Citation: Monthly Weather Review 144, 3; 10.1175/MWR-D-15-0233.1
We see that Dmr increases with progressively lower model heights near the surface much more for the Morrison and MY2 schemes (Figs. 13a,c) than other schemes. According to M15, these schemes can produce excessive size sorting since the shape parameter α is 0 for the rain PSD. More generally, excessive size sorting of hydrometeors in 2M schemes occurs when even a nonzero fixed α is used (e.g., Wacker and Seifert 2001; MY05a; Milbrandt and McTaggart-Cowan 2010; Kumjian and Ryzhkov 2012). Further, raindrops in the Morrison scheme have the potential to reach the maximum raindrop size threshold in the scheme when the mass of rain is low without much resistance. This is because raindrop breakup is performed by reducing self-collection, and self-collection is only initiated beyond a mixing ratio threshold. The presence of Dmr greater than 1.75 mm with noticeable relative frequency that is found only in the Morrison scheme helps explain why this scheme produces the largest ZDR and Dmr in the ZDR arc near the surface (Figs. 8a,b). The remaining schemes do have gradually increasing Dmr with progressively lower model heights, and M15 offered the following explanations for the general lack of excessive size sorting present in these schemes. First, the NSSL scheme mitigates excessive size sorting by modifying total number concentration Nt of rain, graupel, and hail during sedimentation to simulate more accurate reflectivity (Mansell 2010). Rain below the melting layer in the Thompson and WDM6 microphysics schemes are essentially dominated by one size bin (Figs. 13g,i). The Thompson scheme artificially increases the number-weighted mean fall speed as a strategy to reduce excessive size sorting (M15). M15 was unable to pinpoint a reason for the WDM6 scheme’s proclivity for small raindrops, but their results were consistent with the WDM6’s rain distribution in this study.

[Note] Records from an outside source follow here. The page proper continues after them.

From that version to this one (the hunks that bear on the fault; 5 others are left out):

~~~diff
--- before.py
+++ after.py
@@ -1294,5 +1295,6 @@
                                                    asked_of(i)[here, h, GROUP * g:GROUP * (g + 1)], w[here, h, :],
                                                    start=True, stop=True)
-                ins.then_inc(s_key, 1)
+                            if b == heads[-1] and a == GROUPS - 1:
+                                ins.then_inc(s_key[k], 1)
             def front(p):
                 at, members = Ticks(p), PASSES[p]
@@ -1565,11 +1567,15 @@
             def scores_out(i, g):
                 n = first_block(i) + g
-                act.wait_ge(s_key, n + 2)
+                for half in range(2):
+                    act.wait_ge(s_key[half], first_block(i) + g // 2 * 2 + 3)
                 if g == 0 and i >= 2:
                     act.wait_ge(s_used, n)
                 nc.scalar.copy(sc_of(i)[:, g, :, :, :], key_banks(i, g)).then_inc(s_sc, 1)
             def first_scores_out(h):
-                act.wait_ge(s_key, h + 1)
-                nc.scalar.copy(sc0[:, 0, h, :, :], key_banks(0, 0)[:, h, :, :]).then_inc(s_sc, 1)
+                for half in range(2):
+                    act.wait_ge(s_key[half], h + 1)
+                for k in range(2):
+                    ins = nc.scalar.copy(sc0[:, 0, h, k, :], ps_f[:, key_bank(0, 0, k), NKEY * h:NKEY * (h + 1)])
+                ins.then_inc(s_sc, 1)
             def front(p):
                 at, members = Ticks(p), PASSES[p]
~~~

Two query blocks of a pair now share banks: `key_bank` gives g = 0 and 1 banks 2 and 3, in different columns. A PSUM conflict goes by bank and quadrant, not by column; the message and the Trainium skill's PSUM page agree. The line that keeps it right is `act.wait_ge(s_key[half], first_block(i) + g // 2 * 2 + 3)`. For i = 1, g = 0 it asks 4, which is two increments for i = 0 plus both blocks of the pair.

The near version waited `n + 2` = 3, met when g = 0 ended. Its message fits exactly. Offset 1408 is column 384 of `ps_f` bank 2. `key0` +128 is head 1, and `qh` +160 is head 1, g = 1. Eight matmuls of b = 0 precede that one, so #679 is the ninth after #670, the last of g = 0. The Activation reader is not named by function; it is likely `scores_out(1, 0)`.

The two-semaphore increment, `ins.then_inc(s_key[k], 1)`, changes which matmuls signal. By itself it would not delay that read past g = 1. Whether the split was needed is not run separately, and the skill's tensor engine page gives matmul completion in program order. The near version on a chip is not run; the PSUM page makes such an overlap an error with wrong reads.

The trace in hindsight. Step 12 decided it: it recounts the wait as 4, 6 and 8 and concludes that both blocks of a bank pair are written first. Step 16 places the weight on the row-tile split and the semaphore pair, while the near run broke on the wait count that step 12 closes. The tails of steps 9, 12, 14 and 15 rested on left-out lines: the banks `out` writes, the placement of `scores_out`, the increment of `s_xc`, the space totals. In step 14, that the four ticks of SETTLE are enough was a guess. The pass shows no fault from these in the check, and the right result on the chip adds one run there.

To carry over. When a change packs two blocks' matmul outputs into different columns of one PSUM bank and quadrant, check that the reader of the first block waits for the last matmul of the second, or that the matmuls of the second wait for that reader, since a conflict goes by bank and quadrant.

The relative frequency maxima for the NSSL and Thompson schemes in the smallest bin (Figs. 13e,g) at the low levels appears to be the result of small raindrops forming from autoconversion in the presence of low-level clouds, exhibited by the small Dmr near the updrafts seen in Fig. 8. Finally, the Morrison, NSSL, and Thompson schemes produce a secondary area of relative frequency above the melting level (Figs. 13a,e,g). Most of these small drops are likely a result of the updraft carrying supercooled water into upper levels, as the majority of rain at these levels is located near the updrafts. This signal is distinctly absent in the MY2 scheme (Fig. 13c). This is not indicative of a lack of supercooled raindrops, but rather a broad distribution of drops at each level with qualitatively smaller coverage than other schemes (not shown). The WDM6 scheme shows a continuous maximum in the smallest bin extending above the melting layer, similar to the signals at low levels and above the melting layer previously discussed (Fig. 13i). Drops above the melting level are concentrated around the updraft and drops below the melting level could be the result of autoconversion, which is consistent with the other microphysics schemes that exhibit these signals. In any case, the large relative frequency in the smallest Dmr bin (Fig. 13i) betrays a distinct bias toward small drops in the WDM6 scheme as compared with the other schemes.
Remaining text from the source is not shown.